I've also learned about how things get paid for and how long they really take to get approved. I learned that on an exponential network growth problem one of my customers had. What I thought would take a few months took nearly 9 months and that was an emergency.

Every engineer should learn a bit of project management, a bit of small business finance and 'politics'. I'm not sure what the last college course would be but engineers need to know how to work with people a lot better. Perhaps then the engineer can learn to talk to the person, rather down to the person (hmm, a few of the business folks might try that too :) ). There's a lot more to engineering than the technical aspects.
 
I just don't see a lot of consumer benefit in a utility-provided energy monitoring service

A little late to the discussion, but I thought I might be able to add to this since I was a consultant on a Smart Meter project for a large utility in California. A big reason for them wanting to implement the technology was to monitor demand. This would allow them to fire up additional power plants when demand spikes. Not only does this allow them to keep power plants off-line when not needed (since storing unused electricity is very hard/expensive) but would help avoid rolling blackouts when the supply is unable to meet the demand. That is a consumer benefit.
 
A little late to the discussion, but I thought I might be able to add to this since I was a consultant on a Smart Meter project for a large utility in California. A big reason for them wanting to implement the technology was to monitor demand. This would allow them to fire up additional power plants when demand spikes. Not only does this allow them to keep power plants off-line when not needed (since storing unused electricity is very hard/expensive) but would help avoid rolling blackouts when the supply is unable to meet the demand. That is a consumer benefit.

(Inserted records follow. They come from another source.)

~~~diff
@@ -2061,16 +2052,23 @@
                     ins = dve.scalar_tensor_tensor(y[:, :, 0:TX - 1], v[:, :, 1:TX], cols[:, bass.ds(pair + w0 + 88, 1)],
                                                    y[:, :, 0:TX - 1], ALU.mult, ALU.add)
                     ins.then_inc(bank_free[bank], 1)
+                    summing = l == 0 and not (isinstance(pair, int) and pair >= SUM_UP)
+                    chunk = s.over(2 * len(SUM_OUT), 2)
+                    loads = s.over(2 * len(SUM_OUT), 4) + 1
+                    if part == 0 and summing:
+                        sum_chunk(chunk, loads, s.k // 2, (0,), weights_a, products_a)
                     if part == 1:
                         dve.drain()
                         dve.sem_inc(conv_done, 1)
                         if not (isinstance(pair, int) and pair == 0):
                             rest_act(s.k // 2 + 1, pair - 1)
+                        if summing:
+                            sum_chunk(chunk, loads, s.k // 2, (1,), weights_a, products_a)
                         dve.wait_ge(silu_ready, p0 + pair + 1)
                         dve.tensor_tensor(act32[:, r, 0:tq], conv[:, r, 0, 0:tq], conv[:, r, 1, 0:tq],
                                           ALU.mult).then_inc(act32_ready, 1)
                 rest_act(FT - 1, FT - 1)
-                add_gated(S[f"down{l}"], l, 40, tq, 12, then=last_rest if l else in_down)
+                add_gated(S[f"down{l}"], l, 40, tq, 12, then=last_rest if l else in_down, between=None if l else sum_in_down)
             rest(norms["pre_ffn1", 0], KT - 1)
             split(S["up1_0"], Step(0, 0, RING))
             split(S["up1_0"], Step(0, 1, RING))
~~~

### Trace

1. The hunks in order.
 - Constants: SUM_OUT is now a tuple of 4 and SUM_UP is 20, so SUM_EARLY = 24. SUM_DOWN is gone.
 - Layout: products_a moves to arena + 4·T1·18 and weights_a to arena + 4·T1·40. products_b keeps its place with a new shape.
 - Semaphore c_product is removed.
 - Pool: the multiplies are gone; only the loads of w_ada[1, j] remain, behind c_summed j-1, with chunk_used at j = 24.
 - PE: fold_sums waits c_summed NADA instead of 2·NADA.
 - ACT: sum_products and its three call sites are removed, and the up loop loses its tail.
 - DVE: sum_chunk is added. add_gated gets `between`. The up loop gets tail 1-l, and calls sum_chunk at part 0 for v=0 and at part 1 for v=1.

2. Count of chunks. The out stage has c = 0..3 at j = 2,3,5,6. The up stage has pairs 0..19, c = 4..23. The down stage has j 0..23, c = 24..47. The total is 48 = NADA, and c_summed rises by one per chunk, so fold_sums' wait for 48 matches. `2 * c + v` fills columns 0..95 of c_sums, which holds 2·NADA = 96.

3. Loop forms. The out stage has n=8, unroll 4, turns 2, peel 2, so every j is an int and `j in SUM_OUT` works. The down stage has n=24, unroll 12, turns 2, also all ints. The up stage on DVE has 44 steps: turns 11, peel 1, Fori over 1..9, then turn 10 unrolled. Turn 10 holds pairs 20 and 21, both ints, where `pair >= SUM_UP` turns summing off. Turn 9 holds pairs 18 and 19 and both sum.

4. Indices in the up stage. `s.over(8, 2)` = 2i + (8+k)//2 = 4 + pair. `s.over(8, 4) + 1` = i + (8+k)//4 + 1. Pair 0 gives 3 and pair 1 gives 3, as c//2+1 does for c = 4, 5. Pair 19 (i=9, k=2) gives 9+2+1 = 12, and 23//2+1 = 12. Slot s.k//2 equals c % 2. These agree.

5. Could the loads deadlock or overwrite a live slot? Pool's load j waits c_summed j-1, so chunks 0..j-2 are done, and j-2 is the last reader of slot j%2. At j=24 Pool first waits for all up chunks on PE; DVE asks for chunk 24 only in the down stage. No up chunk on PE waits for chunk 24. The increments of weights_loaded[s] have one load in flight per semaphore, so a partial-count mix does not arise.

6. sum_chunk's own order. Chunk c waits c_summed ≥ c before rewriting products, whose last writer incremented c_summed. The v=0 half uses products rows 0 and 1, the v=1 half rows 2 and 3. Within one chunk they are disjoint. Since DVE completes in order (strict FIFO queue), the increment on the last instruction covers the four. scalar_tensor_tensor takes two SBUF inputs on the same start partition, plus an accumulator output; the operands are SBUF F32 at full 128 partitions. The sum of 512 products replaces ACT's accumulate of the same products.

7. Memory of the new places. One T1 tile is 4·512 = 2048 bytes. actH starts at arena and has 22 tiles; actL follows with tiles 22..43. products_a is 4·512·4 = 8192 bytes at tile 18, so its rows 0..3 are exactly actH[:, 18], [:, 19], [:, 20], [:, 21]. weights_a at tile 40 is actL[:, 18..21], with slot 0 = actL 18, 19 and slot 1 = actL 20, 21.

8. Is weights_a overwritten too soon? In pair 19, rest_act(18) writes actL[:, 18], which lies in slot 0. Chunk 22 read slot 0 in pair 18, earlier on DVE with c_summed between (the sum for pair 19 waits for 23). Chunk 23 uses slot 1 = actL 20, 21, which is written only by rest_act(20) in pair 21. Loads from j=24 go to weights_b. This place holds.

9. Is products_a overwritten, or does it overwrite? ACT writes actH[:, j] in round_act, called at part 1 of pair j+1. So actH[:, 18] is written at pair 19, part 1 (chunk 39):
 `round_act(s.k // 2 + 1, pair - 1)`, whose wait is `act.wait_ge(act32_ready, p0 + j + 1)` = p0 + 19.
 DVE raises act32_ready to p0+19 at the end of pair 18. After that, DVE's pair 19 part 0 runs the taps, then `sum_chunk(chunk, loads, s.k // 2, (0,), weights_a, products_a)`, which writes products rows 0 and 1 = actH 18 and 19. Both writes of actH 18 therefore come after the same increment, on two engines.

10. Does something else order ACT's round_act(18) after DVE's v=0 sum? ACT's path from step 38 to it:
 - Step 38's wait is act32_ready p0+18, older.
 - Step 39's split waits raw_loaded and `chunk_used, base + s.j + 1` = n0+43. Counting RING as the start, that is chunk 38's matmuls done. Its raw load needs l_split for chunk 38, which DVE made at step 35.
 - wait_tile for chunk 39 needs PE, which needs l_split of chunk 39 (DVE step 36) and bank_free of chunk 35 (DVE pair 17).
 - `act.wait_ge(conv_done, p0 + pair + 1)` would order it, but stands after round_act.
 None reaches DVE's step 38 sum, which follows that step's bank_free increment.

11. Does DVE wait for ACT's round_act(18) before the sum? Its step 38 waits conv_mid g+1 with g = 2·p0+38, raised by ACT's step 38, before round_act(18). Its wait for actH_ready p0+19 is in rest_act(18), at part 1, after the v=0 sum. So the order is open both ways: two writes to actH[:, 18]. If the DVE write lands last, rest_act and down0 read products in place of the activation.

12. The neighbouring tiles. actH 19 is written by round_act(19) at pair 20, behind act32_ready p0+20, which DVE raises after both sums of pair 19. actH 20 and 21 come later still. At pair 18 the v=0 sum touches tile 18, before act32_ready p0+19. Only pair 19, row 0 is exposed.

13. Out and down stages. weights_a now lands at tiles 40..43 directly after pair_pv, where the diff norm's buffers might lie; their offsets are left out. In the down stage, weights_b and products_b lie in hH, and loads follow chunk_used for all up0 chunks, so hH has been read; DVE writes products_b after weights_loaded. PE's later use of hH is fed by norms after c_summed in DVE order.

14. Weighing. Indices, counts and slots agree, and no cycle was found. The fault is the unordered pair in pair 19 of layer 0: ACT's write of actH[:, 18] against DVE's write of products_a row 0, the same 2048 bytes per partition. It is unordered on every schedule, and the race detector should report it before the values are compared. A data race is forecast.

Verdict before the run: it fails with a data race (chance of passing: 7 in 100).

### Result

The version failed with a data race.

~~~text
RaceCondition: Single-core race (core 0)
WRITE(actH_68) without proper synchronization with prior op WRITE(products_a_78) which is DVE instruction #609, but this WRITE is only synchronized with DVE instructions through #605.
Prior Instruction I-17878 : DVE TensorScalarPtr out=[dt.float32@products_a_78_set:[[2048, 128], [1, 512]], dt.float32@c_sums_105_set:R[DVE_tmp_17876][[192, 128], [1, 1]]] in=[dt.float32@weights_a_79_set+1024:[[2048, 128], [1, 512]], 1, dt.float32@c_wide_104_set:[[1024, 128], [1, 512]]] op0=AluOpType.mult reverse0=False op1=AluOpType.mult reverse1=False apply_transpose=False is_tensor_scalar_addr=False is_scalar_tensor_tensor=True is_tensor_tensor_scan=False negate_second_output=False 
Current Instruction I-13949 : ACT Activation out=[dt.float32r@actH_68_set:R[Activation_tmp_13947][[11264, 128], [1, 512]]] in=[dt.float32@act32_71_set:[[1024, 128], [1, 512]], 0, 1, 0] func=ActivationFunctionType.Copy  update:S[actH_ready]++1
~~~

Could you expand on this? I've heard of lots of good reasons for Smart Meters but this isn't one of them. Smart Meters could certainly provide that information, but aren't there easier ways to do it (like monitoring some central location)?

David
 
Could you expand on this? I've heard of lots of good reasons for Smart Meters but this isn't one of them. Smart Meters could certainly provide that information, but aren't there easier ways to do it (like monitoring some central location)?
David
Ditto. Grid monitoring and the management of generation and transmission are macro-level functions that are quite well done today by the various ISOs, cooperatives, etc. Knowing in isolation that 512 Main Street has a 10% usage increase is not going to lead to spinning another generator. And if large numbers of customers have a 10% unforecast increase in usage, this will be reflected in bulk consumption monitoring. No Smart Meters required.

Please explain how Smart Meters are useful here. As far as I'm concerned, Smart Meters are wholly unhelpful for large-scale energy management, and their intrusiveness suggests another agenda entirely.